When I got there I felt something about the building. It just relaxed me and I felt good. A few weeks later I started my first course to learn the basics of drawing. As the weeks went on every time I went to Start I didn’t want to leave. I had some materials at home and I’d put the radio on low and draw. It helped me relax and it whiled away the hours – the time just went.

One of Peter Broome’s ceramics, on show at the People’s History Museum in October

My creativity had started to come out and when my first course finished I was completely gutted, but then I signed up to do photography and ceramics. When you’re ill the world passes you by, but I was learning to notice things again and it was a massive lift after 20 years of mental ill health.

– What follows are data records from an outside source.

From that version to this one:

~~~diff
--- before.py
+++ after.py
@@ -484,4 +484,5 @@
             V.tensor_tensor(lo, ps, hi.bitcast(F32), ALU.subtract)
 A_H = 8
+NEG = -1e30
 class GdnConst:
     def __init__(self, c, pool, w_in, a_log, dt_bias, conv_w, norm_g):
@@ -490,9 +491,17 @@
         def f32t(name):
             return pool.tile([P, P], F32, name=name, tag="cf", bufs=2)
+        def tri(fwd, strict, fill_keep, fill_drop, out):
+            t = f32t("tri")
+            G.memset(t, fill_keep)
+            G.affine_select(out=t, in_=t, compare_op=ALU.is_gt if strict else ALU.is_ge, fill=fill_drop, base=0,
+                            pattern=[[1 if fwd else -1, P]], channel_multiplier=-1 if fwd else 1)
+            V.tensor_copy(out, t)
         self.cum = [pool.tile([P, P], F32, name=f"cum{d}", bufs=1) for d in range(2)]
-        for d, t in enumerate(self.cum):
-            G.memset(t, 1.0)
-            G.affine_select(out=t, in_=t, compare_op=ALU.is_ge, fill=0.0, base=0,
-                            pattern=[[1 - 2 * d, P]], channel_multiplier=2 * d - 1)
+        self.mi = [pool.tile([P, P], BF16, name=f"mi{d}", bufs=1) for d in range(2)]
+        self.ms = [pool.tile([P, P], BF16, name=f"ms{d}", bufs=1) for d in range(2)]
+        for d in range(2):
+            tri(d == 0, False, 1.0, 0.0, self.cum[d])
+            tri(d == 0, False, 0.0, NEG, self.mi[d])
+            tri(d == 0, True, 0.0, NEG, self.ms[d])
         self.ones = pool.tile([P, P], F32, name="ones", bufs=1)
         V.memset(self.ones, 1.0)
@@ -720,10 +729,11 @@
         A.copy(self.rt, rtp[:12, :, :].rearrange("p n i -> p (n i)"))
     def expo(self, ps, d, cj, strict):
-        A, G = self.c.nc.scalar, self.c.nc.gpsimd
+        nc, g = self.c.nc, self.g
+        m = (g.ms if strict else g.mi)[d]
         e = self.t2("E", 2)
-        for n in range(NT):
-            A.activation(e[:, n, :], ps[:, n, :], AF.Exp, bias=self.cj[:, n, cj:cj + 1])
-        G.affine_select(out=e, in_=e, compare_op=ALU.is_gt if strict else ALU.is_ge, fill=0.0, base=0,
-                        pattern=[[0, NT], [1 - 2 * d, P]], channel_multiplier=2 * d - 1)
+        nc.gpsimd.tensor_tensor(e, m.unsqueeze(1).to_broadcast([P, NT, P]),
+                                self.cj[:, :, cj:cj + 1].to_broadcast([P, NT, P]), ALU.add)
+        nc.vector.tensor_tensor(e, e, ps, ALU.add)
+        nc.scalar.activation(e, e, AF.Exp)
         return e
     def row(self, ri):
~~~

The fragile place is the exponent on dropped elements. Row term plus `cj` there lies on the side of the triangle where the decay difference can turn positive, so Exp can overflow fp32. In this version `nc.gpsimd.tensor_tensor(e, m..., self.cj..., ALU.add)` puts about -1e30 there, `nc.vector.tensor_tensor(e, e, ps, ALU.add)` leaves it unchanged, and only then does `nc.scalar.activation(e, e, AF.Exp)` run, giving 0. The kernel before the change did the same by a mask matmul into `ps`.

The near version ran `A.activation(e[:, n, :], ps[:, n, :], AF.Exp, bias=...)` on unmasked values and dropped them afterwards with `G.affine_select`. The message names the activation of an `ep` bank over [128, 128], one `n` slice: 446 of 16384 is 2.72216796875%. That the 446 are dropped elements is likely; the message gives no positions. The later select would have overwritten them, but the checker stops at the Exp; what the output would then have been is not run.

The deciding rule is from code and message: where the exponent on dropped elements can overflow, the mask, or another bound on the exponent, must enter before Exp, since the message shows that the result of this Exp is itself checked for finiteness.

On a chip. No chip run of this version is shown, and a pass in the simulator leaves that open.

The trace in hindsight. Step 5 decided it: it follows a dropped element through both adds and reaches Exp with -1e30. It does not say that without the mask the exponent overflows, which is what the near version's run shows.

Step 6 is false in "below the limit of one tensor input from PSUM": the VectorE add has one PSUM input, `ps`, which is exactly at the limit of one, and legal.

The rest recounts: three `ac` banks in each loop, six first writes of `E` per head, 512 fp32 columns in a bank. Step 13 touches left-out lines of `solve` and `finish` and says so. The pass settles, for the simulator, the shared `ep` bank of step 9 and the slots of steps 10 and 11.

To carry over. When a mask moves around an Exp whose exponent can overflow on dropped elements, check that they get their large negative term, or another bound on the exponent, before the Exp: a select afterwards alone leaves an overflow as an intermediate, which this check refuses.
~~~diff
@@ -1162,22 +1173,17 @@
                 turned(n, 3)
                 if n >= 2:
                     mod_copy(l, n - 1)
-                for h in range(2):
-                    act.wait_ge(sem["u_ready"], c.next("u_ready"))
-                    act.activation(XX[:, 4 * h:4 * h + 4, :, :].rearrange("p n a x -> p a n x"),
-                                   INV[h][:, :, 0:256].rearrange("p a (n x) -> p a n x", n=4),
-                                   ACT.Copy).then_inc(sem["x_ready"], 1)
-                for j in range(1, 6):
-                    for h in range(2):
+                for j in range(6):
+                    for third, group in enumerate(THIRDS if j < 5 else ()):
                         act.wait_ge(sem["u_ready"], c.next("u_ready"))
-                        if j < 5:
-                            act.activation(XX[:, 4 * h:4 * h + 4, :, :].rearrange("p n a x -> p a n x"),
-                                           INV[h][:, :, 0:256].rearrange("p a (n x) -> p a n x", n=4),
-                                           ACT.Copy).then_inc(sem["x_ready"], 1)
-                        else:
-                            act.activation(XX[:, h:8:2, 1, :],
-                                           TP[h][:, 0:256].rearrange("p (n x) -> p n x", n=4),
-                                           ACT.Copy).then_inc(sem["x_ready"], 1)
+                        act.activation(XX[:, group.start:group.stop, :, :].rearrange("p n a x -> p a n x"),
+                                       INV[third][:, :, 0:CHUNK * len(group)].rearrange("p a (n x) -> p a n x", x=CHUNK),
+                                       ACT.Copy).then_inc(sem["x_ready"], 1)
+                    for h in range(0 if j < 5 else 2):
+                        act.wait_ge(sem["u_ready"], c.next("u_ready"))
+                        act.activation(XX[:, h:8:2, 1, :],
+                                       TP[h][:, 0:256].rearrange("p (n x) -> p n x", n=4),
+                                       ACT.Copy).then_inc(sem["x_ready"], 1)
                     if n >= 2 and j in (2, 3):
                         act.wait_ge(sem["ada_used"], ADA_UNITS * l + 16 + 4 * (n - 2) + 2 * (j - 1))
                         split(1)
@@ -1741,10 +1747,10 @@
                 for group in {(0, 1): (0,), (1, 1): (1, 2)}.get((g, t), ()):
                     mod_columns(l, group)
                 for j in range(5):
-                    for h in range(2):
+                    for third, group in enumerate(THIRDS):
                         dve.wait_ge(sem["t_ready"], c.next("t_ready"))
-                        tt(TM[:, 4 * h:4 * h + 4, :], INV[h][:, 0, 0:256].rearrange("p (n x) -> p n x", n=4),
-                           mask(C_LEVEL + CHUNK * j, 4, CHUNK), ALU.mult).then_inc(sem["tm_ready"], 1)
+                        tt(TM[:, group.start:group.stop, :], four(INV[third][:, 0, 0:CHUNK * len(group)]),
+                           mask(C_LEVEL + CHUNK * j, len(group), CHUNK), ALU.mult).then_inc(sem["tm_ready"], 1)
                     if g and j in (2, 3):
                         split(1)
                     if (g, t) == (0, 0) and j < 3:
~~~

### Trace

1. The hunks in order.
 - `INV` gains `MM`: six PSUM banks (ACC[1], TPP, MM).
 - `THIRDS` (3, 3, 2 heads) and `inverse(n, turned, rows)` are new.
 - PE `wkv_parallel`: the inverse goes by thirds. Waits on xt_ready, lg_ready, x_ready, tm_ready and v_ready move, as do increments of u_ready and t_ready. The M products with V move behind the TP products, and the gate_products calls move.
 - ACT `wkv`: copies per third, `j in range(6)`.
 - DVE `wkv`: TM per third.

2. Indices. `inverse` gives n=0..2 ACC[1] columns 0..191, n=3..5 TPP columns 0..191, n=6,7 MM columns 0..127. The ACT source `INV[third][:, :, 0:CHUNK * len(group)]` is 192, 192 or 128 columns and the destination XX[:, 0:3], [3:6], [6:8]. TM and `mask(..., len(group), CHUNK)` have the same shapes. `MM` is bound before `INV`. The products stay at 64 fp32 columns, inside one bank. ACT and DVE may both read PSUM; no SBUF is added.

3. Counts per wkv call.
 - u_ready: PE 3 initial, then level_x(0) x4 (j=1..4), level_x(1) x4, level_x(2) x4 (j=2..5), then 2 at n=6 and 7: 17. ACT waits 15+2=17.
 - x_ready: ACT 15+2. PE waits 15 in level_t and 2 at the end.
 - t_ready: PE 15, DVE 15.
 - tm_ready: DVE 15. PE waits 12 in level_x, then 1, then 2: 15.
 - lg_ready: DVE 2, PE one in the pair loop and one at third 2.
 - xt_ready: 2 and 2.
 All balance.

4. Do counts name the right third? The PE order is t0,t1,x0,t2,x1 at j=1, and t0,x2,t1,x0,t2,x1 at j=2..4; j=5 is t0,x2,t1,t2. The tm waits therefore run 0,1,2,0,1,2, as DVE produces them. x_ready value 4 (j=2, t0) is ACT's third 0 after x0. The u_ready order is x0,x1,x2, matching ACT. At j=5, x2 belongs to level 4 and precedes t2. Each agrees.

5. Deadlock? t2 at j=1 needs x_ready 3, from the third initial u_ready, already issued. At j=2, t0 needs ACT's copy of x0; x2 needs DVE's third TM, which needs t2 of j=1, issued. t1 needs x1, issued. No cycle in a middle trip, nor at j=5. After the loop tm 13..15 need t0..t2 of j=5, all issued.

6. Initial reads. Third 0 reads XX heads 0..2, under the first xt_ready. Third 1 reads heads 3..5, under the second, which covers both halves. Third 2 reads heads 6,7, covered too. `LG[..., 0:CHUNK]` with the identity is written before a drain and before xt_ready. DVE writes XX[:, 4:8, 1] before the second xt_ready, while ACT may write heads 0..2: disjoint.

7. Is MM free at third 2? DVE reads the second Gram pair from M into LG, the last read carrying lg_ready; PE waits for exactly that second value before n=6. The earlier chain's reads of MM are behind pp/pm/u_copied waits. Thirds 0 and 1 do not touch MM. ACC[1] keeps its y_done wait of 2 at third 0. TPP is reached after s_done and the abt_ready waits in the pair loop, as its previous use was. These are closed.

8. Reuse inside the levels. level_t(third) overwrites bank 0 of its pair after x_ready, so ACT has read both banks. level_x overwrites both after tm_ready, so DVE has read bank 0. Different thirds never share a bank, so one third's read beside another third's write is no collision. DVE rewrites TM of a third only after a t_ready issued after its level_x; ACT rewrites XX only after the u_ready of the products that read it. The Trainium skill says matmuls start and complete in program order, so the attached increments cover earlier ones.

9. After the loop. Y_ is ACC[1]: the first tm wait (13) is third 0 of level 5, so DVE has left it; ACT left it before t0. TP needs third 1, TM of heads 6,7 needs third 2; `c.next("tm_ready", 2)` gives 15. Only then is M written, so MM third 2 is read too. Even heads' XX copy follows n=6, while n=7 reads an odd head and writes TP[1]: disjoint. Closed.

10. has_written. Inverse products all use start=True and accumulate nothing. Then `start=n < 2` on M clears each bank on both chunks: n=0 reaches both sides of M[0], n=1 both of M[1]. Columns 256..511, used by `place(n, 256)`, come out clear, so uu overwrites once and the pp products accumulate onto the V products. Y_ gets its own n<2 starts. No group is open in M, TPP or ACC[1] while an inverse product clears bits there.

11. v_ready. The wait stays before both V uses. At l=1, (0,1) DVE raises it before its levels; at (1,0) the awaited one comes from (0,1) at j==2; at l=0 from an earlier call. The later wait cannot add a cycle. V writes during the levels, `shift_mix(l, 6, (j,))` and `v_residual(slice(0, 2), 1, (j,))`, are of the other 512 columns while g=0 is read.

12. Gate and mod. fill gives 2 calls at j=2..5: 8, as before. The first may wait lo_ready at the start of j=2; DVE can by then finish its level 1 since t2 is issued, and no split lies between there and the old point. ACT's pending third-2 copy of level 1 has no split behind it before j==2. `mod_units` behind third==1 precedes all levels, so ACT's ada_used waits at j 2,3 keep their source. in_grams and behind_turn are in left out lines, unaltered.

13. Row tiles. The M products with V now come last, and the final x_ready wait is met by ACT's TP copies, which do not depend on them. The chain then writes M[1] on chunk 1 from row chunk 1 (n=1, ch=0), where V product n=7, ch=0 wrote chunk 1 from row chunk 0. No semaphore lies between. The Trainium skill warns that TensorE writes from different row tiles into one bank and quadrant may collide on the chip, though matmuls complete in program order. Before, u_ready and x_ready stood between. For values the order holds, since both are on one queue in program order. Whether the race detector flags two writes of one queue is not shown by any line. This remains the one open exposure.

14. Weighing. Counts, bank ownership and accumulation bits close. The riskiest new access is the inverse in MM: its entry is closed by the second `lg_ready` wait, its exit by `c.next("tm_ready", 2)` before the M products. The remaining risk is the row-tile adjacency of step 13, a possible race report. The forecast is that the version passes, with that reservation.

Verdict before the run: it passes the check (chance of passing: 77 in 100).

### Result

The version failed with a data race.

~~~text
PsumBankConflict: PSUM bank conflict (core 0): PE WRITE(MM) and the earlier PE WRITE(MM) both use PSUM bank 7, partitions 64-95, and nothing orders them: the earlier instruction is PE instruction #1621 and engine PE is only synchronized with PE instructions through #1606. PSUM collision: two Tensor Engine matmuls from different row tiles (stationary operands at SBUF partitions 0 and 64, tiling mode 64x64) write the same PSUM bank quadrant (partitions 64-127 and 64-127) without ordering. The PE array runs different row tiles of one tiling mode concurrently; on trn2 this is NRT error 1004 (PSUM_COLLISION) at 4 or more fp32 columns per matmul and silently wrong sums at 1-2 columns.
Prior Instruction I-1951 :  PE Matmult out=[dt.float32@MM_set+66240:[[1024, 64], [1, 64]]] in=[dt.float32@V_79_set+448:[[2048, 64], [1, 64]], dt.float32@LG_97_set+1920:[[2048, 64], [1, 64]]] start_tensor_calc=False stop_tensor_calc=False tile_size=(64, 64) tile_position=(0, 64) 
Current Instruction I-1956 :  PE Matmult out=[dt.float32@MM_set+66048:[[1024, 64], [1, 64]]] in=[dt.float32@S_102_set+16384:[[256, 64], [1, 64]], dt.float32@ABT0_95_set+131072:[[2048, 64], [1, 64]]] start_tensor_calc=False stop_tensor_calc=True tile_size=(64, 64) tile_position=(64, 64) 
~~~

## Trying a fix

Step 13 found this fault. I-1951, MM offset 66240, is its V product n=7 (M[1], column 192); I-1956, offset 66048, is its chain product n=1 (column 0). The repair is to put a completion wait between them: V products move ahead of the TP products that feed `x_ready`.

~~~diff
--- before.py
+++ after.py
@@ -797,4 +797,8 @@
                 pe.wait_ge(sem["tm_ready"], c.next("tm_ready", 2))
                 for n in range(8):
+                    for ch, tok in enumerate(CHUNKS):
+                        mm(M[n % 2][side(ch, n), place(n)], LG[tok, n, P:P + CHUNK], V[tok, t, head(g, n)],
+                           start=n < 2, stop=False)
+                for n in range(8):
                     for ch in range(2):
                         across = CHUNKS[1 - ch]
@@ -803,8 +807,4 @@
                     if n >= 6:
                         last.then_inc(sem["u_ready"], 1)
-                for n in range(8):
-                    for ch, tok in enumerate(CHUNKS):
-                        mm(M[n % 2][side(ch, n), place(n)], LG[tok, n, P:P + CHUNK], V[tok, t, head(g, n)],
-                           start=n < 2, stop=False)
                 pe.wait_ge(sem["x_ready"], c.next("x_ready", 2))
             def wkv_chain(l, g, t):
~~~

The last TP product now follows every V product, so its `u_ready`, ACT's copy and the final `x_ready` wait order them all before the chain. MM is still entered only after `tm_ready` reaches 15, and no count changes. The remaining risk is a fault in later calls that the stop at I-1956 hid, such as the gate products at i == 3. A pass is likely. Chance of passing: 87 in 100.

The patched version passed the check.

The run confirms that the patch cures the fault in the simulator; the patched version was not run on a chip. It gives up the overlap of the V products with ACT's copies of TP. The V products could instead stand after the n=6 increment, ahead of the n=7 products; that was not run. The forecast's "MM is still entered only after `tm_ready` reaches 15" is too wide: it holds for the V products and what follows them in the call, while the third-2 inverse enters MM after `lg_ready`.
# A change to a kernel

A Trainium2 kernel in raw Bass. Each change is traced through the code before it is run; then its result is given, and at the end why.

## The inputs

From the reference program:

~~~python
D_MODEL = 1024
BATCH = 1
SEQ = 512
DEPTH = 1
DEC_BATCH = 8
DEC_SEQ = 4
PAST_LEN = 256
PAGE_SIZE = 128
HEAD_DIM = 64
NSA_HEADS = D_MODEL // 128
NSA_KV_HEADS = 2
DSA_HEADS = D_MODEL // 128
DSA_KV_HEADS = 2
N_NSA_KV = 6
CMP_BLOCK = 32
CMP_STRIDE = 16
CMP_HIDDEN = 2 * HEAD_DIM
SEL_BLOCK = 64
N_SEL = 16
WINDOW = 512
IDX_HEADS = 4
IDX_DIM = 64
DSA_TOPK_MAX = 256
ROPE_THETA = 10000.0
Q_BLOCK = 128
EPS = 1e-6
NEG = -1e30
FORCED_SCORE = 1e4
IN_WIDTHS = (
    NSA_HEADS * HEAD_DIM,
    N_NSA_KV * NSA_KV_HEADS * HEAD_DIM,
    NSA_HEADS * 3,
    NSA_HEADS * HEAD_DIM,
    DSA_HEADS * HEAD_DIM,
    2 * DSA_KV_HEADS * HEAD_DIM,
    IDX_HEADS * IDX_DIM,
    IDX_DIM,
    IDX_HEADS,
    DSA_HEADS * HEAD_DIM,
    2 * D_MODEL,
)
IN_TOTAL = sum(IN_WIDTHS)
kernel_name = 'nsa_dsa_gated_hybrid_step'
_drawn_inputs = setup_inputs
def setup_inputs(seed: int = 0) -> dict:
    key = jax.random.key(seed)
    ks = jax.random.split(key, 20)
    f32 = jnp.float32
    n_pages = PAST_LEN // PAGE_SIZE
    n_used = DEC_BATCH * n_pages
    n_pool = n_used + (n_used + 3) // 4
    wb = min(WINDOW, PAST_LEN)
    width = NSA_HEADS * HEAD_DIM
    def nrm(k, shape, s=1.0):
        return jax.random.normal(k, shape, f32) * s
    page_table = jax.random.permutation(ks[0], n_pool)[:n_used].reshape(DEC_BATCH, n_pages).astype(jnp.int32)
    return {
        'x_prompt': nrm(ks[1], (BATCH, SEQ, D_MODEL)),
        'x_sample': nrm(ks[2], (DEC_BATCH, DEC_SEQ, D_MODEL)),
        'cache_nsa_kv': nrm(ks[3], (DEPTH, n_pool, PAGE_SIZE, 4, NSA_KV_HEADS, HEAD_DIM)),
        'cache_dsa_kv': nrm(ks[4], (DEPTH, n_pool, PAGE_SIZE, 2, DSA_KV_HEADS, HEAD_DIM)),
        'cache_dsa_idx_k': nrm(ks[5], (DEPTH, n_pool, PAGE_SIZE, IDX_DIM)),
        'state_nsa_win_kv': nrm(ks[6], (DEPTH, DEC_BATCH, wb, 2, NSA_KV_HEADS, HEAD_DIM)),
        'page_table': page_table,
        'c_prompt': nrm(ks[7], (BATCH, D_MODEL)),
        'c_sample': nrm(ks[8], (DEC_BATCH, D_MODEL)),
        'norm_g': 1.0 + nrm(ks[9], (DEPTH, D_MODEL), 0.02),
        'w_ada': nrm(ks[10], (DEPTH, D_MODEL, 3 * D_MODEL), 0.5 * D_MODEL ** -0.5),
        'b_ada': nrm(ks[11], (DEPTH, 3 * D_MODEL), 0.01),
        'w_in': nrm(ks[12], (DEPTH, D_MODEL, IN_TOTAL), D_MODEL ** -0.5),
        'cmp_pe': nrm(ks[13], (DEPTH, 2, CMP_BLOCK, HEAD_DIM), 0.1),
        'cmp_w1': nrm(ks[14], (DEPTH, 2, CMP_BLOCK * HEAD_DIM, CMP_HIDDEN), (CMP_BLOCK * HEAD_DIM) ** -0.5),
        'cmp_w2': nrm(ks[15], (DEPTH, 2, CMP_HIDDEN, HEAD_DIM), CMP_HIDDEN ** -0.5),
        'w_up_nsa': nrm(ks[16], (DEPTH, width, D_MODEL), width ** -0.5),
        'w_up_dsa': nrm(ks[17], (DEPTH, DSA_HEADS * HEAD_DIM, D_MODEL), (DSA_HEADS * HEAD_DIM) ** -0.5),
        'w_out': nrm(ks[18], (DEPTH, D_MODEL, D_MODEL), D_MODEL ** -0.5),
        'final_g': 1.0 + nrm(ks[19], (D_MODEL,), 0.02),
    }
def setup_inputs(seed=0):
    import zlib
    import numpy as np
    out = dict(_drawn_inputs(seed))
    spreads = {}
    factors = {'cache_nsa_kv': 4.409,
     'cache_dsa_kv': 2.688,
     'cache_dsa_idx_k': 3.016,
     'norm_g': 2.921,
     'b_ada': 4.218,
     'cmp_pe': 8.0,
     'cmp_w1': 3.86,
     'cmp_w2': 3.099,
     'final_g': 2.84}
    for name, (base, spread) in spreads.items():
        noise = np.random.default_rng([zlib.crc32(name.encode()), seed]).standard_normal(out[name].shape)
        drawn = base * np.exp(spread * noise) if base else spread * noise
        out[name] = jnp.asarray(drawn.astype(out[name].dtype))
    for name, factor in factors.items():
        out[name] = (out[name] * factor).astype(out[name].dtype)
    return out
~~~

Soon I became a volunteer for Recovery Pathways, helping out at courses in the National Football Museum. I accessed courses at Greater Manchester Mental Health’s Recovery Academy and became a peer mentor. Now I can use my lived experience to help others.

It’s difficult to put into words the difference Recovery Pathways has made to my life. Having time to yourself to do something creative and connect with other people has transformed my life. I volunteer on an adult inpatient mental health unit and I can see myself getting a paid job in the NHS. I look in the mirror and see that I’ve put weight on. I think ‘You’re looking really well’ and people say the same. I feel great now.

Over the last few months I have been working on a piece of figurative ceramic artwork. It will be featured alongside other people’s paintings, sculptures, textiles and words at our annual exhibition. This year the theme is Let’s Figure it Out and it will run during Mental Health Awareness Week at the People’s History Museum from Tuesday 8 October.